At one point he turned to Howard and said, “I played footy once, but I don’t go on about it.” That caught even Howard on the funny bone, and not only him. Everywhere you looked world-weary Evertonians were holding their sides or on the floor chewing the carpet. Waitresses carrying trays of drinks body-swerved expertly around disgraceful beer bellies and swaying shoulders. Another great Blue Night.

First midweek, Real Madrid took a break from racking up huge debts to run rings around a strangely disoriented Mancs team in a match between two members of the corrupt G14 Group in the Chumps League. For some strange reason the Mancs just weren’t up to the over-hyped night and managed luckily to escape an even sounder rogering by Raul and co. Goofy looks done for to me…………………he’s as overweight as Maradona at his nadir, listless, and looking as capable as, say, Mark Hughes the week before he retired. Raul and Roberto Carlos were stars of the show. You have to say though that it was more Harlem Globetrotters than the footy contest we all hoped for.

On Friday came one of the worst days in our club’s modern history with the formal announcement of the demise of the Kings Dock project. I have dealt with this elsewhere in great detail and won’t repeat it here, except to say it’s a tragedy for our city and our club, both of whom must now settle for an inferior solution – probably with design standards to match. Only a third-rate mentality or a cheap salesman could derive any satisfaction from it. In the meantime our club has to get on with available options and try to avoid the hoods and carpet baggers hovering like flies around a cowpat. That’s life. No point whingeing and moaning, leave that to the Melledrew Tendency. Shrug your shoulders. Life goes on. I have been involved in design of too many similarly large projects to think otherwise. Some you win, some you lose.

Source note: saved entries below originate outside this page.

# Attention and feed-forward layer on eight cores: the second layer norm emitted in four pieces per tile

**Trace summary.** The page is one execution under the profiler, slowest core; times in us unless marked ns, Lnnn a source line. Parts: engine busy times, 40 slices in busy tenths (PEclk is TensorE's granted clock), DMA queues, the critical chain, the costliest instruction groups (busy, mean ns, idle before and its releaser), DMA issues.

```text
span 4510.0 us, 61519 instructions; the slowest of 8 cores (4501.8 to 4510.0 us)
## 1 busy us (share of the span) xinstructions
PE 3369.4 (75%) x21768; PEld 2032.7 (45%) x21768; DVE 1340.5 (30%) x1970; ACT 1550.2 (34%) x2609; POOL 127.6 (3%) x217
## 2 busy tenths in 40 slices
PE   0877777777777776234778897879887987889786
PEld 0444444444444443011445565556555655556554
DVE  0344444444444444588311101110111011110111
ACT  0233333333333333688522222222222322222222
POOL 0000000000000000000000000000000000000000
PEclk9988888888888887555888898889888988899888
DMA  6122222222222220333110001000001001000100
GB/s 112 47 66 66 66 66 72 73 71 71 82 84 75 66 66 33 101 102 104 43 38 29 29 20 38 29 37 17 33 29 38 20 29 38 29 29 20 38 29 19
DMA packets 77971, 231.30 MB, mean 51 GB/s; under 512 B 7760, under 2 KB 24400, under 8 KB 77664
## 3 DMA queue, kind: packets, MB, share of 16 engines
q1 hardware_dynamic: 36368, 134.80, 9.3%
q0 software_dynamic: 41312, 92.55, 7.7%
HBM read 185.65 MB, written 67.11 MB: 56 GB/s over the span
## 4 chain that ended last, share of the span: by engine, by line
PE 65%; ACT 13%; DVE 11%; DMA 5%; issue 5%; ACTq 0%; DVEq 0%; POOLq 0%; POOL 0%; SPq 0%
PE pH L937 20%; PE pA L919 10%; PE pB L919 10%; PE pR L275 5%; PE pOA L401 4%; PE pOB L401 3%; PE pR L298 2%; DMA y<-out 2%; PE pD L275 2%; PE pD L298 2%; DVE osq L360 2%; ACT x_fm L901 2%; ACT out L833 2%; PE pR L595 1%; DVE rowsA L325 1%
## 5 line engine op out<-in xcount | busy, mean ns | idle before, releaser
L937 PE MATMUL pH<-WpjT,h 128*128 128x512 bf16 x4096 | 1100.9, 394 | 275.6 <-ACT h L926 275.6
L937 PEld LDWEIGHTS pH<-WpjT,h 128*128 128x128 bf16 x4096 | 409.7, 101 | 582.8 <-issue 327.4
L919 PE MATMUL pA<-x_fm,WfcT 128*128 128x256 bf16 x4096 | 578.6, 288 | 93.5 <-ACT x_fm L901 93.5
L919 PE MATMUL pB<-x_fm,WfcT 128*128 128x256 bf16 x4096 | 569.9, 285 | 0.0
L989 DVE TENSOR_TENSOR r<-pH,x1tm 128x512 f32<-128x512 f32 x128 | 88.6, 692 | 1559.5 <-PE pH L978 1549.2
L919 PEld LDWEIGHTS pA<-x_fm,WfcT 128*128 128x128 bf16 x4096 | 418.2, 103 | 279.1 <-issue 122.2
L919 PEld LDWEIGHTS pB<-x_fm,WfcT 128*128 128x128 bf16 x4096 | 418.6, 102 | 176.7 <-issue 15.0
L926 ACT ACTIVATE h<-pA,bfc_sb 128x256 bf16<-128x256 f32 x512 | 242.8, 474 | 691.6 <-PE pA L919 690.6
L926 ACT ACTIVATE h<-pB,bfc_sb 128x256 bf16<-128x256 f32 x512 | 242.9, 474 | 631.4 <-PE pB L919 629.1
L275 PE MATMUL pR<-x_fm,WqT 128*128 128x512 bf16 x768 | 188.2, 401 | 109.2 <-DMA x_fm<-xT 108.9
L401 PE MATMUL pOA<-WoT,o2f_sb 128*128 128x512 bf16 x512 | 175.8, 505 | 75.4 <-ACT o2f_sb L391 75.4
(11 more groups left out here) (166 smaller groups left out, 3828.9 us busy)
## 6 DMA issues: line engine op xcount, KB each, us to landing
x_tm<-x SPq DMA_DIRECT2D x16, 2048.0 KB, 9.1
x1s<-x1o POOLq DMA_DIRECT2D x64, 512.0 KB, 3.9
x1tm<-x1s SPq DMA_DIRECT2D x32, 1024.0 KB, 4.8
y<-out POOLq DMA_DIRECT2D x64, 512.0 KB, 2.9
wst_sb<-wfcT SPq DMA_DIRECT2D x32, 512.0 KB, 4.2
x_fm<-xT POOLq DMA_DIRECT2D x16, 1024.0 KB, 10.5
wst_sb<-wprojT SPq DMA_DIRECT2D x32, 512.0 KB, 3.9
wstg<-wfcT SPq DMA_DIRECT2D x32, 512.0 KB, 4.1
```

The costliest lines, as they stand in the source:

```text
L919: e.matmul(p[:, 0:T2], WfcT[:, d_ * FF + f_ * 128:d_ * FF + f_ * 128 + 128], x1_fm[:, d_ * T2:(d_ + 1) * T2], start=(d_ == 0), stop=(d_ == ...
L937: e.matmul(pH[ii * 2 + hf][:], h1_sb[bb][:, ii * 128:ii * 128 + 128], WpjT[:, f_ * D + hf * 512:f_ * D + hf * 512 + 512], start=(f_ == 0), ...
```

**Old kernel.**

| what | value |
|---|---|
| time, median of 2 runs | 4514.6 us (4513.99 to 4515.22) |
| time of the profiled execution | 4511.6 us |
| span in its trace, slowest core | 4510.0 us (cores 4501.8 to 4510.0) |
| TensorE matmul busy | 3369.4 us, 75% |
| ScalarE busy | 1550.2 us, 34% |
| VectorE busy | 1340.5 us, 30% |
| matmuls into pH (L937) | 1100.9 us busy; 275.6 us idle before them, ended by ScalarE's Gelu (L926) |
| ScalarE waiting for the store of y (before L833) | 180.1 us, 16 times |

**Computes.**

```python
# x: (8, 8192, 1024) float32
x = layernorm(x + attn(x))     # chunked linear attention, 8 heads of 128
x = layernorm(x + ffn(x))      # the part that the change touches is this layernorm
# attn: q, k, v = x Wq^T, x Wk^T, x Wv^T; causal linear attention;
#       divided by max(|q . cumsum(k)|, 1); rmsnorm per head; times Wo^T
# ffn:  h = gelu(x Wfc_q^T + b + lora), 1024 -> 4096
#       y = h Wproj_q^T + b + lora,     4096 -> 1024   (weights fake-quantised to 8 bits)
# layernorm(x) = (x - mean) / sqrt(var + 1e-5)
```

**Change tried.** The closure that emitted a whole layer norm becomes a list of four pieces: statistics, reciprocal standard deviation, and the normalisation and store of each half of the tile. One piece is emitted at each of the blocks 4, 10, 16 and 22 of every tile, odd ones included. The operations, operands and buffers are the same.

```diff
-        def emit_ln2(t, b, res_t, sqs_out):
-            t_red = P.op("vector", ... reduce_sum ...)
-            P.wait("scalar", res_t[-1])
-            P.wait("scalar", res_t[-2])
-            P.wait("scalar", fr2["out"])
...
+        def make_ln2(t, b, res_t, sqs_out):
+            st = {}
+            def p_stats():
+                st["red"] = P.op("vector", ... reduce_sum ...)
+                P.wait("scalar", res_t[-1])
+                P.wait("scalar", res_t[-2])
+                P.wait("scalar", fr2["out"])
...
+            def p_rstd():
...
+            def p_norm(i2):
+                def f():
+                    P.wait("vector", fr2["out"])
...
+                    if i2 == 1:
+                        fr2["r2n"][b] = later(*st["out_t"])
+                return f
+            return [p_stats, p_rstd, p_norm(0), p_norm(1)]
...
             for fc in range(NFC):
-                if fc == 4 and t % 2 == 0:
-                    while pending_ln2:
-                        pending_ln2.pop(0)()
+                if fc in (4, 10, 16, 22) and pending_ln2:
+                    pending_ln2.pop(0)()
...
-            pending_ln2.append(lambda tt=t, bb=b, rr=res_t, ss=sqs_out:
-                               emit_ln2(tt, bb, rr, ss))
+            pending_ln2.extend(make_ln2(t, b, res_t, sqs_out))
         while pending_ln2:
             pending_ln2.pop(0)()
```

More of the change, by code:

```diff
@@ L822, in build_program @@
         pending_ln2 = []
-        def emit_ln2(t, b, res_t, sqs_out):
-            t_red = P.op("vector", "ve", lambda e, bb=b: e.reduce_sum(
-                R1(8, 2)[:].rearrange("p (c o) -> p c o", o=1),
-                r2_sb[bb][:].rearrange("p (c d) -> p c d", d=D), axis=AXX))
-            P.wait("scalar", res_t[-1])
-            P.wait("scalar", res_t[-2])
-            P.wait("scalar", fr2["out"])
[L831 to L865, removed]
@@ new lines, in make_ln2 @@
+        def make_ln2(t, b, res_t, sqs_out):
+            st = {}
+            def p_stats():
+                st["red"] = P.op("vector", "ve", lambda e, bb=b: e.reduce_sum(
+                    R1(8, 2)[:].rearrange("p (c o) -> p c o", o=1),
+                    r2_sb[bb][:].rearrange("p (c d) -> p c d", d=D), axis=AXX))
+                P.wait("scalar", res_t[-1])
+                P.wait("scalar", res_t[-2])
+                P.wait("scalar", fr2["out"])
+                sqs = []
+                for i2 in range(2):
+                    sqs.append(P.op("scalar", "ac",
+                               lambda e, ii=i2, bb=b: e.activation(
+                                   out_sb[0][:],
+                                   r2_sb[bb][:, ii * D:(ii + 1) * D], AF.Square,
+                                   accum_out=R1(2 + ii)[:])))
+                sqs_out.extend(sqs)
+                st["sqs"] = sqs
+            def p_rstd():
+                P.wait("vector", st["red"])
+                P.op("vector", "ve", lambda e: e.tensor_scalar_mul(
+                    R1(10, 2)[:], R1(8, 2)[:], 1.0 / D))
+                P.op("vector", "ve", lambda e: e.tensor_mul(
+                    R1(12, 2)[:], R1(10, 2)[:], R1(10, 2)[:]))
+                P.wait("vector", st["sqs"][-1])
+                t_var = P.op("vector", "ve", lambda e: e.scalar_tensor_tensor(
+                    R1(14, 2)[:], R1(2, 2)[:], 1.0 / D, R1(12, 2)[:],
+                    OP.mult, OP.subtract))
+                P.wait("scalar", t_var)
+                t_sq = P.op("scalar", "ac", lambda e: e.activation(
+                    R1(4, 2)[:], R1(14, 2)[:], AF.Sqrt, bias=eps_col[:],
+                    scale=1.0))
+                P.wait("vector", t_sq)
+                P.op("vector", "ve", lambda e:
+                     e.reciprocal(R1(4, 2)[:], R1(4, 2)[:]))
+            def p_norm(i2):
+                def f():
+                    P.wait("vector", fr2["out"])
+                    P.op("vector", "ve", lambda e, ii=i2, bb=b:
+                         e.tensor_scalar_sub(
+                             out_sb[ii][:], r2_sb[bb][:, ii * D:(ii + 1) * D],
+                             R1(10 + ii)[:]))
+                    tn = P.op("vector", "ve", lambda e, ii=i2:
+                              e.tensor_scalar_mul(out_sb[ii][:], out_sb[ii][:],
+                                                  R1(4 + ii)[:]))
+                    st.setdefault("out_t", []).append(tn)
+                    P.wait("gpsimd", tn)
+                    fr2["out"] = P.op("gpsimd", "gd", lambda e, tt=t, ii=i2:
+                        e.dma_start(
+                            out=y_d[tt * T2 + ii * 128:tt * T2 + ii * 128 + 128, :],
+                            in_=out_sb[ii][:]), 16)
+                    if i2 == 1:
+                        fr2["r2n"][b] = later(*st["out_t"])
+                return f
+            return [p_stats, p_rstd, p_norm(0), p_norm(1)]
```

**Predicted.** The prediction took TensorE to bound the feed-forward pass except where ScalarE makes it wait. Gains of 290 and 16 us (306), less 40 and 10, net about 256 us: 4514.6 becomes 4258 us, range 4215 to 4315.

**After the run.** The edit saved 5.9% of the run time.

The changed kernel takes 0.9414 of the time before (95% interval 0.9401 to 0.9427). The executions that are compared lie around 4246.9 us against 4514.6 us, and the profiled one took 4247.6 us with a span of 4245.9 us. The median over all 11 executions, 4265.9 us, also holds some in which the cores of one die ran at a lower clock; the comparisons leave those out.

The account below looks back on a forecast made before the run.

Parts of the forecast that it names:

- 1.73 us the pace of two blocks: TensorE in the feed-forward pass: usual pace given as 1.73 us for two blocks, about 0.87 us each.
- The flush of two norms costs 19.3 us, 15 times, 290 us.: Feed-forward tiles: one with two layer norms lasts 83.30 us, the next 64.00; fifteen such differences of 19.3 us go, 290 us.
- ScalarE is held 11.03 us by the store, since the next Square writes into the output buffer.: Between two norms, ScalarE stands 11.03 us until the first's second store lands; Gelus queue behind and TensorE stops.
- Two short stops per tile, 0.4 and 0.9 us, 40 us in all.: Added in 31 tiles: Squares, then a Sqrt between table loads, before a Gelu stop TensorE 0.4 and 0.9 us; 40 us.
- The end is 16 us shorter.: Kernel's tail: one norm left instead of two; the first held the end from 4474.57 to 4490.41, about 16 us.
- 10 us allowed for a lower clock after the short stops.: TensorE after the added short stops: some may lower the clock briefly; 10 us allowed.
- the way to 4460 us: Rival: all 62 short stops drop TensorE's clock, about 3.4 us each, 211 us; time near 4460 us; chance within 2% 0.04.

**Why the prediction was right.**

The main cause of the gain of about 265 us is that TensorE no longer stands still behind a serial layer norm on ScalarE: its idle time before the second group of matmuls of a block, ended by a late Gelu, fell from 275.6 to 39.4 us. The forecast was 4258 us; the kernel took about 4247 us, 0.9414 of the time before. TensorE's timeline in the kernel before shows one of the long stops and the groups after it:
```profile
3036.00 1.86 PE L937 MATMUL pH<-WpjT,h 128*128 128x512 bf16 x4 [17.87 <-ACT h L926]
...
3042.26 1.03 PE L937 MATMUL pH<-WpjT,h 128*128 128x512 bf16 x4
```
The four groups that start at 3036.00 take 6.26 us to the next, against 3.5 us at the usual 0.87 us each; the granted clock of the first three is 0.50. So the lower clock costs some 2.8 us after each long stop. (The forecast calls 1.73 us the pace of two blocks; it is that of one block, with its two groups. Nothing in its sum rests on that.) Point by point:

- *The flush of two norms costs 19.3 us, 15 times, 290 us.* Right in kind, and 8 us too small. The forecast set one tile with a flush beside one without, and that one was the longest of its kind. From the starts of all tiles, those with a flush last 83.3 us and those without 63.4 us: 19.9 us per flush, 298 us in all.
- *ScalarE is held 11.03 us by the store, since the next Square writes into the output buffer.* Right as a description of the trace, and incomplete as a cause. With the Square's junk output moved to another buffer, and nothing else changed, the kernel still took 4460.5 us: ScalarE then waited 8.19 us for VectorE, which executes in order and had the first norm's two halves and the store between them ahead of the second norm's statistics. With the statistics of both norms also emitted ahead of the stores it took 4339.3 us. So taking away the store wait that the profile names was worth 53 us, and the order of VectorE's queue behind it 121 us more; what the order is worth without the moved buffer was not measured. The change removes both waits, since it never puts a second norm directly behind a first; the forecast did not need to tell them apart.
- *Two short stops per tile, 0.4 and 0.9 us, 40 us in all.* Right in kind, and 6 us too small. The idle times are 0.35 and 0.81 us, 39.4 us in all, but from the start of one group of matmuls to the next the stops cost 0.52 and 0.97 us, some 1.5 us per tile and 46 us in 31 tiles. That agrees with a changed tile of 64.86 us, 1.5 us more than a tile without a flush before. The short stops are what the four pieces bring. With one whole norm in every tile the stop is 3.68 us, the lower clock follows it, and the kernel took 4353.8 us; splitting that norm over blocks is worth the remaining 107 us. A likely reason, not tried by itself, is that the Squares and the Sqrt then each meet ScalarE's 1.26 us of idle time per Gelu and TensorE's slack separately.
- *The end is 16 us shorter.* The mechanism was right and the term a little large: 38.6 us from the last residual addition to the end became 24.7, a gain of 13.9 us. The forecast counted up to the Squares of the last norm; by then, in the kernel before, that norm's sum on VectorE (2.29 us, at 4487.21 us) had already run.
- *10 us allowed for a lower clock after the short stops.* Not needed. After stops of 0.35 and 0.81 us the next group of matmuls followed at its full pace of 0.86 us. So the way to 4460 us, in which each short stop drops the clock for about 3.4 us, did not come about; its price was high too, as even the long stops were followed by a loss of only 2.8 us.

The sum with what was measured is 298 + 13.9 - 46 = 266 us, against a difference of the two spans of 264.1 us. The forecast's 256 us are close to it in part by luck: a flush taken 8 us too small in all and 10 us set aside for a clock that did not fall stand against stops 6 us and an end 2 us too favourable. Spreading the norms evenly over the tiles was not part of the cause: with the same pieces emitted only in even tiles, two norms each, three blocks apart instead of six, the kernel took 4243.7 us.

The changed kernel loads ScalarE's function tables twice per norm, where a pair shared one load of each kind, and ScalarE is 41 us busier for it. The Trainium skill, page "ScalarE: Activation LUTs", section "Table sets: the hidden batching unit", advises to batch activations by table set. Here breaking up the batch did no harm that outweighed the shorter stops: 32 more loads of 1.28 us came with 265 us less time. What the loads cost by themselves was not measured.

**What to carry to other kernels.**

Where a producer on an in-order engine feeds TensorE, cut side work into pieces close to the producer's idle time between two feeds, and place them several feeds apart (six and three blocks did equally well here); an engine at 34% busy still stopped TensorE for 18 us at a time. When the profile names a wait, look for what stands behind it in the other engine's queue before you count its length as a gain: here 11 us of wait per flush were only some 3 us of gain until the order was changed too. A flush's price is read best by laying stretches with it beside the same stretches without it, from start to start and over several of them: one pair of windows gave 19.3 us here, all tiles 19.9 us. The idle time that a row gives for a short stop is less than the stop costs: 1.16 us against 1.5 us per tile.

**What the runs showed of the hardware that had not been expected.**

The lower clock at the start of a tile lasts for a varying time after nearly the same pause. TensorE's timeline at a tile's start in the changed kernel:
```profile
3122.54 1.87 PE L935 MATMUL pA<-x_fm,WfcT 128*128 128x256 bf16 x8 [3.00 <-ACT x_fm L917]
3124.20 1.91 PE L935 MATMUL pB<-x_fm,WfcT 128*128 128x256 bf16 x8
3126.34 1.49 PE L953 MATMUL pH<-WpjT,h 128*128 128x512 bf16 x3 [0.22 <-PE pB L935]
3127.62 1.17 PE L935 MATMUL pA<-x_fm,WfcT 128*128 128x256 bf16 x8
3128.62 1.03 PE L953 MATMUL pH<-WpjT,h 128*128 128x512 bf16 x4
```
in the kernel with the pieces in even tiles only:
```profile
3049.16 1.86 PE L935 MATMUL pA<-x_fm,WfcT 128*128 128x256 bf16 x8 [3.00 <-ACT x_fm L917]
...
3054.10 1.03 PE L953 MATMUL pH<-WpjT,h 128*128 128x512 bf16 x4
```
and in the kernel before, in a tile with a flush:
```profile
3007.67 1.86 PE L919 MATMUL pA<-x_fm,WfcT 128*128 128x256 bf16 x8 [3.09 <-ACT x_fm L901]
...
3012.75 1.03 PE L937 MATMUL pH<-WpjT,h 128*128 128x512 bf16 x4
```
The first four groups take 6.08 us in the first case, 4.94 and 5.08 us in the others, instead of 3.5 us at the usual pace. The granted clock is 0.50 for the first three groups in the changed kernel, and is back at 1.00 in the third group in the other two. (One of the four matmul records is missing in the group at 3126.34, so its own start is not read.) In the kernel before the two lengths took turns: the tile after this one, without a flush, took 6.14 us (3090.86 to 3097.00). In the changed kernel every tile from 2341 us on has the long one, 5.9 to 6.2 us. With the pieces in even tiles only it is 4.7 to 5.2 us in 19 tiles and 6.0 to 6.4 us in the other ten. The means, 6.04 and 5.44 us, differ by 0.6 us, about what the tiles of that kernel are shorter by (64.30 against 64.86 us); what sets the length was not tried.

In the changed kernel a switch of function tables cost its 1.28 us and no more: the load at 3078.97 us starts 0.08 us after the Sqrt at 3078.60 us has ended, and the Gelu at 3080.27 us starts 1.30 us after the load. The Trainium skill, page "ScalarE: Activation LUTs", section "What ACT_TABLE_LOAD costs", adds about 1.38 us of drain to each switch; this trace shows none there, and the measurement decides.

When the next stadium proposal comes along it will be mandatory to check the backers and where the profits go – always assuming you help prevent it being wrapped in the same kind of secrecy. Stay alert, people. But be under no illusion. Whatever happens, it will be nowhere near as good as what was lost. Nothing could. There’s no point wishing for the stars because you aren’t going to get them, not now Kings Dock won’t happen. Meanwhile, Arsenal’s new £400 million development is held up because of a “………a range of issues………” Well, of course it is. This is an England with Uriah Heep and Peter Ridsdale book-keeping as cultural icon. Oh well, what’s noo in the millenium?

Once the club makes its decision (whatever it is – go or stay) the fans should make every effort to support its progress. Bill Kenwright deserves wholehearted support and loyalty in his attempts to restore the clubs fortunes. He was the only one who came forward at a critical time in the clubs history. While others whined and mithered, he got stuck in, albeit in an inexperienced and unsatisfactory way. In my view so far some of the rest of the directors and their messenger boy(s) have been nothing less than two-faced, craven and disloyal in their actions, a subject I will deal with in an upcoming separate essay. Kenwright too seriously needs to address his scatty decision-making methods and who he trusts while he lives and works at distance in London. Me, I wouldn’t trust some of the other directors to empty my bin.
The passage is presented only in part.